* **Work required**
Copy all lines holding the word "written" from the entries.

============

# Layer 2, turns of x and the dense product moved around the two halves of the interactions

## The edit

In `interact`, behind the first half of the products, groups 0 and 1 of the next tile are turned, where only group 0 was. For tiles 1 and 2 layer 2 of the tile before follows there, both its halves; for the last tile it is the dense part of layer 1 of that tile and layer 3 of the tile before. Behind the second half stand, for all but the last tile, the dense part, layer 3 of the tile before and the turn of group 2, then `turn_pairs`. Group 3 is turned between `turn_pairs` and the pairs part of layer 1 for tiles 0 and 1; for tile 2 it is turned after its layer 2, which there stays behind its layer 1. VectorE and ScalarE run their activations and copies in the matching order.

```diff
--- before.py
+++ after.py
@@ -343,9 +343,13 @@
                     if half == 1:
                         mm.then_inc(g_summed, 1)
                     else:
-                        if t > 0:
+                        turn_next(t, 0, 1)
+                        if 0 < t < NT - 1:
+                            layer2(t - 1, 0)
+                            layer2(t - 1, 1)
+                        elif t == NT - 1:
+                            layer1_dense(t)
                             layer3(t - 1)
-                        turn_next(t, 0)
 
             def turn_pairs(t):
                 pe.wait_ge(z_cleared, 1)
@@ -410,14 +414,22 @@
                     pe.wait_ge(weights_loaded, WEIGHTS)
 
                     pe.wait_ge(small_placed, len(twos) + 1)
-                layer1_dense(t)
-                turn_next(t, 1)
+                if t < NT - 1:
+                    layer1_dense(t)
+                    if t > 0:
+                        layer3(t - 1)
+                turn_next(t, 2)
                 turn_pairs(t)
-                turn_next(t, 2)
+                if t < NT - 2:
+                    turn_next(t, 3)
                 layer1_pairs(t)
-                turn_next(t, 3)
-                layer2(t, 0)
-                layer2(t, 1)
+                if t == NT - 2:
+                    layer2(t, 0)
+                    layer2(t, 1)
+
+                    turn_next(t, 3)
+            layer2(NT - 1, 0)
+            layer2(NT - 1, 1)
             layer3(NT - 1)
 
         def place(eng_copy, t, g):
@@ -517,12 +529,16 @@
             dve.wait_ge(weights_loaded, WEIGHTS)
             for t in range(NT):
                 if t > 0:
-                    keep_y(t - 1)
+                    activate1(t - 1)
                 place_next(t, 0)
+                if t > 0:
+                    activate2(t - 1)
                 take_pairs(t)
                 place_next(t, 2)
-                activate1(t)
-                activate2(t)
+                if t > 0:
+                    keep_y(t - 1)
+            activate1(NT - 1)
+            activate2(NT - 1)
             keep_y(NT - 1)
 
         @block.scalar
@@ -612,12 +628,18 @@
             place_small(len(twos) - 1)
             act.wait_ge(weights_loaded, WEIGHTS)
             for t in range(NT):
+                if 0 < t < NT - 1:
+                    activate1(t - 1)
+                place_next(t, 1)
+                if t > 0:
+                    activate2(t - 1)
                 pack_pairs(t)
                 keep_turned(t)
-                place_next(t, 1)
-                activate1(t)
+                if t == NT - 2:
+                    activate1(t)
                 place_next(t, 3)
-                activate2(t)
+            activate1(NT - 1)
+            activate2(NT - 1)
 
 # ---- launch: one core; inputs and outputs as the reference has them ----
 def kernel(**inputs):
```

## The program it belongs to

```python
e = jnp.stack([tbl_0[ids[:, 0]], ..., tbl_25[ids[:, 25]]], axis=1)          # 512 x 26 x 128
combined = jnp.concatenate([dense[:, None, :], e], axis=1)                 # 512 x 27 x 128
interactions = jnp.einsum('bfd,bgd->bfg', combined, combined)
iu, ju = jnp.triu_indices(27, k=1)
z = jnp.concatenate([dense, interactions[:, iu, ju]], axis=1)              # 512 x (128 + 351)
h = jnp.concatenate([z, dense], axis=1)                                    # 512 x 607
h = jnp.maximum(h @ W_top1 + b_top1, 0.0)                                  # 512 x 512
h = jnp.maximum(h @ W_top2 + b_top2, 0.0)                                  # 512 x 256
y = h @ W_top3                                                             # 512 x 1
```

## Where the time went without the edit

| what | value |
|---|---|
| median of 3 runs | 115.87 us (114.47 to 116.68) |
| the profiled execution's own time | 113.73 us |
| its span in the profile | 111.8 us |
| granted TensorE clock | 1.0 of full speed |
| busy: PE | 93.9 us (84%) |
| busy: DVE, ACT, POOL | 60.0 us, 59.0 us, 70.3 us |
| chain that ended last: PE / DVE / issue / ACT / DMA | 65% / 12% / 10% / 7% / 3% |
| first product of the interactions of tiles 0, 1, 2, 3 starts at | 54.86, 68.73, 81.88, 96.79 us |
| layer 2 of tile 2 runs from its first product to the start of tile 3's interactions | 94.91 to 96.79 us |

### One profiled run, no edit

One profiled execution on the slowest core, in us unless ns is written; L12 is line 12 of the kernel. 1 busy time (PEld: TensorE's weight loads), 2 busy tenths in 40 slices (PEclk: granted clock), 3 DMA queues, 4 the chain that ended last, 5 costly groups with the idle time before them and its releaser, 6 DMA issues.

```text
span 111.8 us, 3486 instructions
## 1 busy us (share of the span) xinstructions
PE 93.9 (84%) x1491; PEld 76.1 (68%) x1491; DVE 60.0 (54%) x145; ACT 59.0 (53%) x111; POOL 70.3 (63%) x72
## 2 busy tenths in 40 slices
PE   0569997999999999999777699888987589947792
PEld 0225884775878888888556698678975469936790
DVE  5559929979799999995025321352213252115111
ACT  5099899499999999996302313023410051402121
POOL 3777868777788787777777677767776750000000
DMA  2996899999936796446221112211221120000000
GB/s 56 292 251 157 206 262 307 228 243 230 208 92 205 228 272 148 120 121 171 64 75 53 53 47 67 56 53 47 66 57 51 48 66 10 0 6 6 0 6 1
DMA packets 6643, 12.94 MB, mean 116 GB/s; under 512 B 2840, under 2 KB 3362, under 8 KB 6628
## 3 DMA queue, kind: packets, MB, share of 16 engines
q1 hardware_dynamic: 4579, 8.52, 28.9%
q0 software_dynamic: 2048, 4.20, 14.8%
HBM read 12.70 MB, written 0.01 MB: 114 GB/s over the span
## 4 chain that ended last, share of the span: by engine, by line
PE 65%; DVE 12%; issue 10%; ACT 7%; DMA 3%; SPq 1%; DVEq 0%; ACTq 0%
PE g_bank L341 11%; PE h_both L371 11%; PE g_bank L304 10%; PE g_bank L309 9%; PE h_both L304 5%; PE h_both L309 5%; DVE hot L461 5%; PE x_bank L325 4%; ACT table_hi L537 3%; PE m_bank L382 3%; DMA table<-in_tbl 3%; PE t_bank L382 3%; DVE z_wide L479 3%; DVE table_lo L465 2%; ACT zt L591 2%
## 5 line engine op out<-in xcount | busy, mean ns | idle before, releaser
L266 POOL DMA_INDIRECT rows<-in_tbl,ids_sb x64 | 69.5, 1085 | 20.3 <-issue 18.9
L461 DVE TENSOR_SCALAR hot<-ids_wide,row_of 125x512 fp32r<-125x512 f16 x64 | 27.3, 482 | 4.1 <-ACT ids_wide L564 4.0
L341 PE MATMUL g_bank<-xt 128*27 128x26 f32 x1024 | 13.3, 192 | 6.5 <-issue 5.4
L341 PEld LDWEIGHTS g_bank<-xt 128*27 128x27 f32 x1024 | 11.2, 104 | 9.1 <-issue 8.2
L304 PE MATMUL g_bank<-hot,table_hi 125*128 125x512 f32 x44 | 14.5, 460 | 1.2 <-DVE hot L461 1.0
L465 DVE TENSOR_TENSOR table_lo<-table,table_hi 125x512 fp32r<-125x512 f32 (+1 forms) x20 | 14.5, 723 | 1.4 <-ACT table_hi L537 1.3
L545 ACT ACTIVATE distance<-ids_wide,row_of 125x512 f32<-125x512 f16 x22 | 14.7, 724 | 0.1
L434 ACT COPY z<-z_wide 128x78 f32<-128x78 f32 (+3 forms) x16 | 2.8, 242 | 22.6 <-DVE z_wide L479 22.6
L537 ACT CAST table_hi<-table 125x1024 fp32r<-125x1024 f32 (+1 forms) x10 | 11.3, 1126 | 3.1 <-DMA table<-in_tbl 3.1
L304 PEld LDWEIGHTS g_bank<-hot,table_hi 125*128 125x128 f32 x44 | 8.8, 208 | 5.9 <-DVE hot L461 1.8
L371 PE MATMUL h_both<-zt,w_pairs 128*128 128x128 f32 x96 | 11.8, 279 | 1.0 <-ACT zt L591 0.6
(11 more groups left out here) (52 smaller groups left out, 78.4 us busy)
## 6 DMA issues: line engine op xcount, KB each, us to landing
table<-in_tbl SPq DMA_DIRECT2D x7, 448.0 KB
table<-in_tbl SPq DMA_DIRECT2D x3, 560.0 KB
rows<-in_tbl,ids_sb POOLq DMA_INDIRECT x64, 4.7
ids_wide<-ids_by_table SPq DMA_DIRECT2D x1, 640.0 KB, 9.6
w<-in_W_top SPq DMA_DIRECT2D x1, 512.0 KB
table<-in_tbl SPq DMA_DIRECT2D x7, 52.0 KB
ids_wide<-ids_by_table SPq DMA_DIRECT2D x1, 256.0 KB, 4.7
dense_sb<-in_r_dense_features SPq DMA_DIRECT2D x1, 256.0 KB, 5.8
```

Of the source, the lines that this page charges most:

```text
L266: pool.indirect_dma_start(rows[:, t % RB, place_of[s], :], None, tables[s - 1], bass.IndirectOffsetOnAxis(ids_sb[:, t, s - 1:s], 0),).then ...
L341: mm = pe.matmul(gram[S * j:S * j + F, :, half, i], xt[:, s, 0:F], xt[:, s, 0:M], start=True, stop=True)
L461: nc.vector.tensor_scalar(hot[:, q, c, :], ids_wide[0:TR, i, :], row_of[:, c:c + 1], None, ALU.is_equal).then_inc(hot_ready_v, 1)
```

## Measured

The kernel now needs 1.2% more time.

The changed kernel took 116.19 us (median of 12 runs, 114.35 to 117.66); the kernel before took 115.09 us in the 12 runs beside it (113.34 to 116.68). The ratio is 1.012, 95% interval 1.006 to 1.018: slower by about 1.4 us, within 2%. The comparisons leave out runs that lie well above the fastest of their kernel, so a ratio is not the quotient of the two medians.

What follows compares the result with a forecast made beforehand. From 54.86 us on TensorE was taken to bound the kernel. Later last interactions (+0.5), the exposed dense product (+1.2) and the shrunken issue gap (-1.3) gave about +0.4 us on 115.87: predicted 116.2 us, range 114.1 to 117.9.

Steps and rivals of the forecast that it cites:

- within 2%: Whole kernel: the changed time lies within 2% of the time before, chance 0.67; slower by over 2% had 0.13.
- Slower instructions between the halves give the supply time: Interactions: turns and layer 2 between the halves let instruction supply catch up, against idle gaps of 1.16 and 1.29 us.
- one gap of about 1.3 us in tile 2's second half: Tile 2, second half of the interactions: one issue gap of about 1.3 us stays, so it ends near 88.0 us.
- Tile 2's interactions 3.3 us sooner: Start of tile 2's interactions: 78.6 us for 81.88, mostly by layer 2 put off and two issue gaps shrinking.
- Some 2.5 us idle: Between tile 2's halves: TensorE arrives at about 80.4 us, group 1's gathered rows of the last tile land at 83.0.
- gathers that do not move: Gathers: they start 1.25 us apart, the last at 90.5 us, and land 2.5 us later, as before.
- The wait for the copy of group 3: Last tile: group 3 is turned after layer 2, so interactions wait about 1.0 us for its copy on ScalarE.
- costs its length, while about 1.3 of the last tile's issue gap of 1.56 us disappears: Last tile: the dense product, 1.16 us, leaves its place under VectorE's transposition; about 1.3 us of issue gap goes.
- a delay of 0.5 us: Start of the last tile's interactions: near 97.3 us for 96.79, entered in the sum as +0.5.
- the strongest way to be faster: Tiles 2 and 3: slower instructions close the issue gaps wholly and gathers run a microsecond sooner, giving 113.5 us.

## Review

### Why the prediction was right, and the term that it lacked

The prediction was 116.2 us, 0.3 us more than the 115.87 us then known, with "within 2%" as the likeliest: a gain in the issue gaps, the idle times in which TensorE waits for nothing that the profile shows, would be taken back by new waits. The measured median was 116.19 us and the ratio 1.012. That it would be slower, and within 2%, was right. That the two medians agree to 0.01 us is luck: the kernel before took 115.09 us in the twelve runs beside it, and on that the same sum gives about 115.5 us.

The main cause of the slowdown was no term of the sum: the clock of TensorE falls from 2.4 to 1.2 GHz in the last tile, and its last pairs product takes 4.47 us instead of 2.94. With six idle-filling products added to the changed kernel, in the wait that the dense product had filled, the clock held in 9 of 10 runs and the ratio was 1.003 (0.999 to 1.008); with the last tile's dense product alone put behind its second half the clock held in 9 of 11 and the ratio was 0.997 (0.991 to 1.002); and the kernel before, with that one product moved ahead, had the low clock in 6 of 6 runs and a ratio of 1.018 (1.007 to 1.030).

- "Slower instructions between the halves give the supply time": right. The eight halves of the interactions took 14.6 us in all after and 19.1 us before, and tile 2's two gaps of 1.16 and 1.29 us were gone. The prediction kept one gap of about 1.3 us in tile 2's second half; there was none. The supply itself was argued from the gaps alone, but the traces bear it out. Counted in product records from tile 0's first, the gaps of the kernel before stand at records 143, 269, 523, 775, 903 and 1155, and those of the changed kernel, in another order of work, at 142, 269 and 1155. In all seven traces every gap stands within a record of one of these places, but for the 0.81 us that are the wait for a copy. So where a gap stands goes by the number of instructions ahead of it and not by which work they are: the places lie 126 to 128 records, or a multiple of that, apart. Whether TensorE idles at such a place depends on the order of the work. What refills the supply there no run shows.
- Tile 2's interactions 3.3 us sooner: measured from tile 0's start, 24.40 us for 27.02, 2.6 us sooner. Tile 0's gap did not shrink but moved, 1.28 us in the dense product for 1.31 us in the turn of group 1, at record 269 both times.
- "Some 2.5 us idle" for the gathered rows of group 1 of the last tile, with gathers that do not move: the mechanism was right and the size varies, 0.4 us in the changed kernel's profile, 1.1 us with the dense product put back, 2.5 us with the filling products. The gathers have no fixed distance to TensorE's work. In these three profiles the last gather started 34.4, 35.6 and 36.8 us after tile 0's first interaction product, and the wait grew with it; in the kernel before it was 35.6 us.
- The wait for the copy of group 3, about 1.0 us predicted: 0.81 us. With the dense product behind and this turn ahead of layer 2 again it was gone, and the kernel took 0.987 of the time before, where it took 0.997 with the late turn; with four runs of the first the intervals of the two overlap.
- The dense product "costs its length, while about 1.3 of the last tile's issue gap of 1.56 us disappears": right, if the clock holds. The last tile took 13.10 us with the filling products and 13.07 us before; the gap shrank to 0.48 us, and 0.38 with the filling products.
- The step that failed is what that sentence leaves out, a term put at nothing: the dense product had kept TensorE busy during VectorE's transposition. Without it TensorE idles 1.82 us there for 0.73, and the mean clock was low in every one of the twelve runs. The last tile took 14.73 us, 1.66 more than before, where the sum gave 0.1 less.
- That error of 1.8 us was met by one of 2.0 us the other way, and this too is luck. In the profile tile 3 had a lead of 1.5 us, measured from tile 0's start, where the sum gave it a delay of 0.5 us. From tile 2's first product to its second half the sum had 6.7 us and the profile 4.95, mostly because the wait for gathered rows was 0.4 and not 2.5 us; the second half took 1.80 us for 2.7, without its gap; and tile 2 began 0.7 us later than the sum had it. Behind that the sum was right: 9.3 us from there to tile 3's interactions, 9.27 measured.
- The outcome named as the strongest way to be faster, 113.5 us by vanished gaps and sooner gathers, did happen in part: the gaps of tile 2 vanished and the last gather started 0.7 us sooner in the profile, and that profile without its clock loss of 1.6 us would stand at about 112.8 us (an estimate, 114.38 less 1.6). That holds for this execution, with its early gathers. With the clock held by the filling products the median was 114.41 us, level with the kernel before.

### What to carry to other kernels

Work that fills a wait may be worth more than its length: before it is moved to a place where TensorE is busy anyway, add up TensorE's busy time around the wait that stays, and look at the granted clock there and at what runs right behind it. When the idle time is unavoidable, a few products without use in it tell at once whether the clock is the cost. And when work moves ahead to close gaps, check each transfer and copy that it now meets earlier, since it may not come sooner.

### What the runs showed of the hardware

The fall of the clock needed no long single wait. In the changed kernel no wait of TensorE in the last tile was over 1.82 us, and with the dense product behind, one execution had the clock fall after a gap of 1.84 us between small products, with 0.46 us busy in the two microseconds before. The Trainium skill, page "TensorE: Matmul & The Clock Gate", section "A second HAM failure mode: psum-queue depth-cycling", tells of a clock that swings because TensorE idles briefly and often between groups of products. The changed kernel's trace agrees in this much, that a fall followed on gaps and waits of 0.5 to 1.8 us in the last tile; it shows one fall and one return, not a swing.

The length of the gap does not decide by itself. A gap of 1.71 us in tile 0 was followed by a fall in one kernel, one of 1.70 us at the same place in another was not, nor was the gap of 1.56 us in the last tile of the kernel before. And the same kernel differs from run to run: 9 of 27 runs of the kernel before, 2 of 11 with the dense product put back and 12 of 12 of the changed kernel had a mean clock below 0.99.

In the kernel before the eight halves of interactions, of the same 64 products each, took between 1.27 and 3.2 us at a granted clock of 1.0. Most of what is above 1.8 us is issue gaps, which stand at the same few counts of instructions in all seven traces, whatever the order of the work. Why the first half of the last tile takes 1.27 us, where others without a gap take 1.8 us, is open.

============

* **Exercise response**
One profiled execution on the slowest core, in us unless ns is written; L12 is line 12 of the kernel. 1 busy time (PEld: TensorE's weight loads), 2 busy tenths in 40 slices (PEclk: granted clock), 3 DMA queues, 4 the chain that ended last, 5 costly groups with the idle time before them and its releaser, 6 DMA issues.
HBM read 12.70 MB, written 0.01 MB: 114 GB/s over the span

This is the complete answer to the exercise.